Training
How Sparkient compiles LLM intelligence into fast ML models.
Sparkient's training pipeline uses a teacher-student architecture: a large language model (the teacher) generates training data, and a small, fast model (the student) learns to replicate its decisions.
The Training Pipeline
Define Decision Type
↓
Generate Examples (Gemini teacher)
↓
Label Examples (Gemini teacher)
↓
Augment Rare Classes (Gemini teacher)
↓
Feature Engineering (auto-detected)
↓
Text Encoding (DeBERTa-v3)
↓
Model Training (LightGBM + Optuna)
↓
ONNX Export
↓
Deploy to ProductionSynthetic Data Generation
You don't need to bring your own training data. Sparkient's teacher LLM generates realistic, diverse examples based solely on your decision type definition.
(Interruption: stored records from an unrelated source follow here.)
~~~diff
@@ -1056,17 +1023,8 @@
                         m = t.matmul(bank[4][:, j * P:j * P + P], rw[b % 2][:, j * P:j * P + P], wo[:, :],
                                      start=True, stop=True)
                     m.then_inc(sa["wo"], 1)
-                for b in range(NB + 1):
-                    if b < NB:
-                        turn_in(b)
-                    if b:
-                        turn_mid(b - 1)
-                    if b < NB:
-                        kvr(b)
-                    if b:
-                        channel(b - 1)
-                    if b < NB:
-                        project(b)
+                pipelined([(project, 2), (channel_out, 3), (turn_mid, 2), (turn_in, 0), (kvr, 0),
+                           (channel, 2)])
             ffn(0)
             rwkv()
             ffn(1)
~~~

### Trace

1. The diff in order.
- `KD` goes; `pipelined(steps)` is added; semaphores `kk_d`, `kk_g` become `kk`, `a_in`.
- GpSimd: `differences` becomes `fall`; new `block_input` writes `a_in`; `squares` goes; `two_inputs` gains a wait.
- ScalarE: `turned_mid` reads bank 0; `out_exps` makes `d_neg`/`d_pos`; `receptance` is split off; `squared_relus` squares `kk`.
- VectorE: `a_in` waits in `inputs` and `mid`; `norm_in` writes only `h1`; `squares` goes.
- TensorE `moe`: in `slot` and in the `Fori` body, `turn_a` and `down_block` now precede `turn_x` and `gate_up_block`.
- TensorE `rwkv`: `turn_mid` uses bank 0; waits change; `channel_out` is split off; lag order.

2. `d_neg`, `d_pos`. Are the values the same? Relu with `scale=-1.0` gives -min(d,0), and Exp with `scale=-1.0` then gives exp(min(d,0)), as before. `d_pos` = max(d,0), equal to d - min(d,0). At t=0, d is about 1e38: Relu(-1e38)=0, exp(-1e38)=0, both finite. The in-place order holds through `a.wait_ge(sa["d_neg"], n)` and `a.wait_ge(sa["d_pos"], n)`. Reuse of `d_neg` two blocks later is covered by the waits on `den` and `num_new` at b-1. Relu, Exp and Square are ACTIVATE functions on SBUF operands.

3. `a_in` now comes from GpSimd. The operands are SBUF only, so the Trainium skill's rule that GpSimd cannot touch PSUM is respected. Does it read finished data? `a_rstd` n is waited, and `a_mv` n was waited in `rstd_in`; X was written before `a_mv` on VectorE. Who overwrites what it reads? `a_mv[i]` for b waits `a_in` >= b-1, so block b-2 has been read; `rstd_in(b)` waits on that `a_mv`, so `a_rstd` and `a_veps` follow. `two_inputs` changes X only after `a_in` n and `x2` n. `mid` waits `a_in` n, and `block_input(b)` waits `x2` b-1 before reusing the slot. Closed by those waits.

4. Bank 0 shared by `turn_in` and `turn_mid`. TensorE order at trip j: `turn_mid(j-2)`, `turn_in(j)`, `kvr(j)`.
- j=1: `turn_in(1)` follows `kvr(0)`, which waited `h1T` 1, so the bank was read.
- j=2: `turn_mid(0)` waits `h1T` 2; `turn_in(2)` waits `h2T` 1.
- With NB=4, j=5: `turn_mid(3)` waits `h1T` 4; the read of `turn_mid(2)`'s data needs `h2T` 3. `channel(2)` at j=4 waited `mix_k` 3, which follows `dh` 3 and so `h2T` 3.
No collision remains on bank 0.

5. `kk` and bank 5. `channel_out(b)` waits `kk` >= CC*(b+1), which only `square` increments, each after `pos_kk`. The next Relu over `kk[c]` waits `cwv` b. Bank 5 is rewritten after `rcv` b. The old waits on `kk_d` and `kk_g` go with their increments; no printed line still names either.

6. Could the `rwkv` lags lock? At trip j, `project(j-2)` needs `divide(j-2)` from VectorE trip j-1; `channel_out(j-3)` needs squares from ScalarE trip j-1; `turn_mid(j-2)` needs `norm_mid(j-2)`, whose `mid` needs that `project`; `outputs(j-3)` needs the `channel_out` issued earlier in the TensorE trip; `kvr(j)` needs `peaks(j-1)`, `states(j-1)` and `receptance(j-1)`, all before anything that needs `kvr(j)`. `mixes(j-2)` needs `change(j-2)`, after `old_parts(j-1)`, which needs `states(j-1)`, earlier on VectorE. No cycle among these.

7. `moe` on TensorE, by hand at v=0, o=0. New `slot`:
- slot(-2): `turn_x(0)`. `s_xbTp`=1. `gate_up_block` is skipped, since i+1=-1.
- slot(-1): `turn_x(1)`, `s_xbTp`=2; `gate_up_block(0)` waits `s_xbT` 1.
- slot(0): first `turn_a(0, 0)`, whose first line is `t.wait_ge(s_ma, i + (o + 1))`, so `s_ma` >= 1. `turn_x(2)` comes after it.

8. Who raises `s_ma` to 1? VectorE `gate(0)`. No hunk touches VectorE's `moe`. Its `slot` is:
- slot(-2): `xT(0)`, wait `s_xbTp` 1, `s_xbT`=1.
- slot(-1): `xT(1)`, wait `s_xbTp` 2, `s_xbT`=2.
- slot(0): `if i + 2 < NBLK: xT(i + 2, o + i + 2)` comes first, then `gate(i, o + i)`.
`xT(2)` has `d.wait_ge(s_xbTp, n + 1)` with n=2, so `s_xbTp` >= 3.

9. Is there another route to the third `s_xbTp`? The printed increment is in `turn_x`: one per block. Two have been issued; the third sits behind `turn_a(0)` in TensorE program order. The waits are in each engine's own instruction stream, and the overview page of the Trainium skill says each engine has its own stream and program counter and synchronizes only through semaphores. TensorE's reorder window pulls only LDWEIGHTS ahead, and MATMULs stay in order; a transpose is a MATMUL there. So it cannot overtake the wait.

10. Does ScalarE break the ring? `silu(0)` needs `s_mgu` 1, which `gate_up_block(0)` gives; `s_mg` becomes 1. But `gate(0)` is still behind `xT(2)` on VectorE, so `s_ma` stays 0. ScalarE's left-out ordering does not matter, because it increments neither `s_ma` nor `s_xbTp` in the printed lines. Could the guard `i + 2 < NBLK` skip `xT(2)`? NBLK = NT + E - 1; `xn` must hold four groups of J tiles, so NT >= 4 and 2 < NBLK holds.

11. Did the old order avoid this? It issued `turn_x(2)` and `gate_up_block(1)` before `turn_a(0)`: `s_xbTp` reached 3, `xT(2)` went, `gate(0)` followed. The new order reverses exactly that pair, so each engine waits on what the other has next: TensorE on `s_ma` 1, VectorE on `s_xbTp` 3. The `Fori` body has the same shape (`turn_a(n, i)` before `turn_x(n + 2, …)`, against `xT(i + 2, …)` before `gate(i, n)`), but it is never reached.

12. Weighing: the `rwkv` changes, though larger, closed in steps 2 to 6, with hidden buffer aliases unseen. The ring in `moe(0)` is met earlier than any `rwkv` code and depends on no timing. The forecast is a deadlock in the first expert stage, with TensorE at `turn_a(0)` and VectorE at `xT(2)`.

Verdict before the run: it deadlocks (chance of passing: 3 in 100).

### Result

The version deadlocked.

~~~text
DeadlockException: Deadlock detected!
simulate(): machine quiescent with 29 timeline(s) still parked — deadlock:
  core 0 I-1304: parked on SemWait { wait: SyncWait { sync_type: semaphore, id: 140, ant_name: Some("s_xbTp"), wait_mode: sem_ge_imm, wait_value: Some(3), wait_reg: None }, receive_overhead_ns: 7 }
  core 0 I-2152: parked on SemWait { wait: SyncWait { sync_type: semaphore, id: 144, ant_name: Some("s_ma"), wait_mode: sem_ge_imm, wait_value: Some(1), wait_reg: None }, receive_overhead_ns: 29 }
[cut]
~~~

- Generation — Gemini creates input examples that cover the full space of possible decisions
- Labelling — Gemini assigns decisions and reason codes to each example, using the same reasoning a human expert would apply
- Augmentation — Gap analysis identifies underrepresented classes, and Gemini generates targeted examples to balance the dataset
Feature Engineering
Features are auto-detected from your input schema:
| Input Type | Feature Strategy |
|---|---|
| Numbers | Z-score normalization |
| Booleans | Binary encoding |
| Strings (short) | Categorical encoding |
| Strings (long) | Text embedding (Model2Vec, 256-dim, sub-ms) |
| Arrays | Length + aggregation features |
| Nested objects | Flattened with dot notation |
For text-heavy decisions, a DeBERTa-v3-small encoder is fine-tuned on your data and its embeddings are stacked as features for the final classifier.
Model Training
The final classifier is LightGBM with Optuna hyperparameter tuning:
- Automatic cross-validation
- Bayesian hyperparameter optimization
- Multi-class classification with probability calibration
- Export to ONNX format for portable, fast inference
Triggering Training
curl -X POST https://api.sparkient.ai/api/v1/decision-types/{id}/train \
-H "Authorization: Bearer YOUR_API_KEY"Training runs asynchronously. You can check the status via the dashboard or the policies endpoint.
Deploying a Model
After training completes, a policy is created containing the trained model. To activate it:
curl -X POST https://api.sparkient.ai/api/v1/decision-types/{id}/policies/{policy_id}/deploy \
-H "Authorization: Bearer YOUR_API_KEY"Once deployed, subsequent /decide calls use the trained model instead of falling through to the LLM escalation path.